国際労働機関(ILO)は5月14日、新型コロナウイルス・パンデミックで社会的保護制度の重要性が再認識されたことを受け、発展途上国政府に対し、将来の危機に備えた包括的な社会的保護制度の導入を呼びかけるレポートを発表した。
同レポートは、今回のパンデミックでは、多くの発展途上国は、医療へのアクセス、雇用保護、所得減少ダメージの緩和等で暫定的な社会的保護政策を打ち出したが、暫定ではなく包括的な制度の恒久的な導入が必要と指摘。1952年の社会保障(最低基準)条約、2017年の平和及び強靱性のための雇用及び適切な仕事勧告(第205号)、人権、国連持続可能な開発目標(SDGs)でも提唱されている社会的保護措置を早急に整備するよう促した。

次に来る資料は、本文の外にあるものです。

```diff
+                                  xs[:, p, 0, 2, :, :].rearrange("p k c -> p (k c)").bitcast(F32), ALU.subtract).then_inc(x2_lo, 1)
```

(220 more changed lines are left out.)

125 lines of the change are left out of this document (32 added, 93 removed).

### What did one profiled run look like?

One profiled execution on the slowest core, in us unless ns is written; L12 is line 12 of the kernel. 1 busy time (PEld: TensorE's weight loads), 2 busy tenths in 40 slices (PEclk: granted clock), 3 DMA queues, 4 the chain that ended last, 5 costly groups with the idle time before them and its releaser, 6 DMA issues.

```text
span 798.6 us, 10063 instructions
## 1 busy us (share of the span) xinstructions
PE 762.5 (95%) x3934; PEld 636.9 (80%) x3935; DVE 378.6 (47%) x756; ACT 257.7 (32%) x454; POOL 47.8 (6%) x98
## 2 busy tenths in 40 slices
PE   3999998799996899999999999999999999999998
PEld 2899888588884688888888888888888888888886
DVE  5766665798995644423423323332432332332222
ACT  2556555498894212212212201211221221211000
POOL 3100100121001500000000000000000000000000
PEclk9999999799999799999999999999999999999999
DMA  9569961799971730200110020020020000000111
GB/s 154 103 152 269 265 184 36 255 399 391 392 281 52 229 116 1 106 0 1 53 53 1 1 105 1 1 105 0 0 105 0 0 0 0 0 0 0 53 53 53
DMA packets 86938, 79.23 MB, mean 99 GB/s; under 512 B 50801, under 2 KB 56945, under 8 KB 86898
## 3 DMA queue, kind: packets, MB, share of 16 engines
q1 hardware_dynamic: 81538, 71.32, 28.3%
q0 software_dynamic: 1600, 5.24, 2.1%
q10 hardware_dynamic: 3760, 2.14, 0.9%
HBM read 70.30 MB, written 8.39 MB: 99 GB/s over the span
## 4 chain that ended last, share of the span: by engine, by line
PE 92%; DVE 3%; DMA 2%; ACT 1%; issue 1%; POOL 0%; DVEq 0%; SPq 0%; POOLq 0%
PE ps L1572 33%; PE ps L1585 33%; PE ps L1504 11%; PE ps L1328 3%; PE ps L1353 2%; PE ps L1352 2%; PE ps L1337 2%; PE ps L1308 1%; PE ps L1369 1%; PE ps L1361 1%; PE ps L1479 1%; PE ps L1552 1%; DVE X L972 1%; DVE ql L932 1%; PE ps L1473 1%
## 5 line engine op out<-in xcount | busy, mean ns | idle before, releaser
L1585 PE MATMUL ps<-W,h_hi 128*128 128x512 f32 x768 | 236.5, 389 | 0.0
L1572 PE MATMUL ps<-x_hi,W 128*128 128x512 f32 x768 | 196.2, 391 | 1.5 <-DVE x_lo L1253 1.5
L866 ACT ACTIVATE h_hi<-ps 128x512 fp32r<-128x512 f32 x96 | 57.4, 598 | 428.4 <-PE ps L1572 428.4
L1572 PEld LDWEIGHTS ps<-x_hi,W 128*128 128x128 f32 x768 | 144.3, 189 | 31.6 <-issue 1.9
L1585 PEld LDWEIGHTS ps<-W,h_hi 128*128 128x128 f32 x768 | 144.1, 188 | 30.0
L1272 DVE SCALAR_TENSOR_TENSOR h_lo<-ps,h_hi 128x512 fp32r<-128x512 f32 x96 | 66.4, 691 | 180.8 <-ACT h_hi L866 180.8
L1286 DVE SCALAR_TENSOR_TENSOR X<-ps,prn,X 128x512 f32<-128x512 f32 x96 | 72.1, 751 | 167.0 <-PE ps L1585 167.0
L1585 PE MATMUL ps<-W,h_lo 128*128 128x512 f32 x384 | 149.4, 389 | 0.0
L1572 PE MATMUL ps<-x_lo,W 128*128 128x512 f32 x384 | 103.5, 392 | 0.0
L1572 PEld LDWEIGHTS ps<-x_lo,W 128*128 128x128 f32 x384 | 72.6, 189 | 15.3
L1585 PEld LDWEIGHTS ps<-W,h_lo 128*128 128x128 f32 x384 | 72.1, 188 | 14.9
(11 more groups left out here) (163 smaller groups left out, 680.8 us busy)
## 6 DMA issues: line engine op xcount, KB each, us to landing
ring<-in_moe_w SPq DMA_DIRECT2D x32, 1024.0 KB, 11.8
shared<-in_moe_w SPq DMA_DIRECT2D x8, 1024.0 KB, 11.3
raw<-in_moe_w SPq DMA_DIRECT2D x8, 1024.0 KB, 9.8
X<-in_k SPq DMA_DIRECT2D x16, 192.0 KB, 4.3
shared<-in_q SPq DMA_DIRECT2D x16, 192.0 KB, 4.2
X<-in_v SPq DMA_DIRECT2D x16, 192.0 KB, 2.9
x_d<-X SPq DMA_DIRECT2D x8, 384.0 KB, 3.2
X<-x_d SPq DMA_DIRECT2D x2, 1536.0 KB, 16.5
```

とりわけ必要な制度整備としては、医療アクセスを保証するための追加の国庫支出、給付金と対象者数を拡大した現金支給の強化、社会保障の対象外となっているインフォーマルセクター労働者をカバーする社会保障制度の構築、休業補償や失業給付金を充実させることによるディーセント・ワークと雇用・所得保護の実現、雇用政策と社会的保護政策の調整、社会的保護分野へのサステナブルファイナンスの推進等。
ILOは、「社会的保護の床(Social Protection Floor)」という概念を打ち立て、最低限保証される生活水準を担保する社会的保護制度の導入を促している。今回、パンデミックによりあらためて「床」の整備や「床」水準の引き上げの重要性が再認識された。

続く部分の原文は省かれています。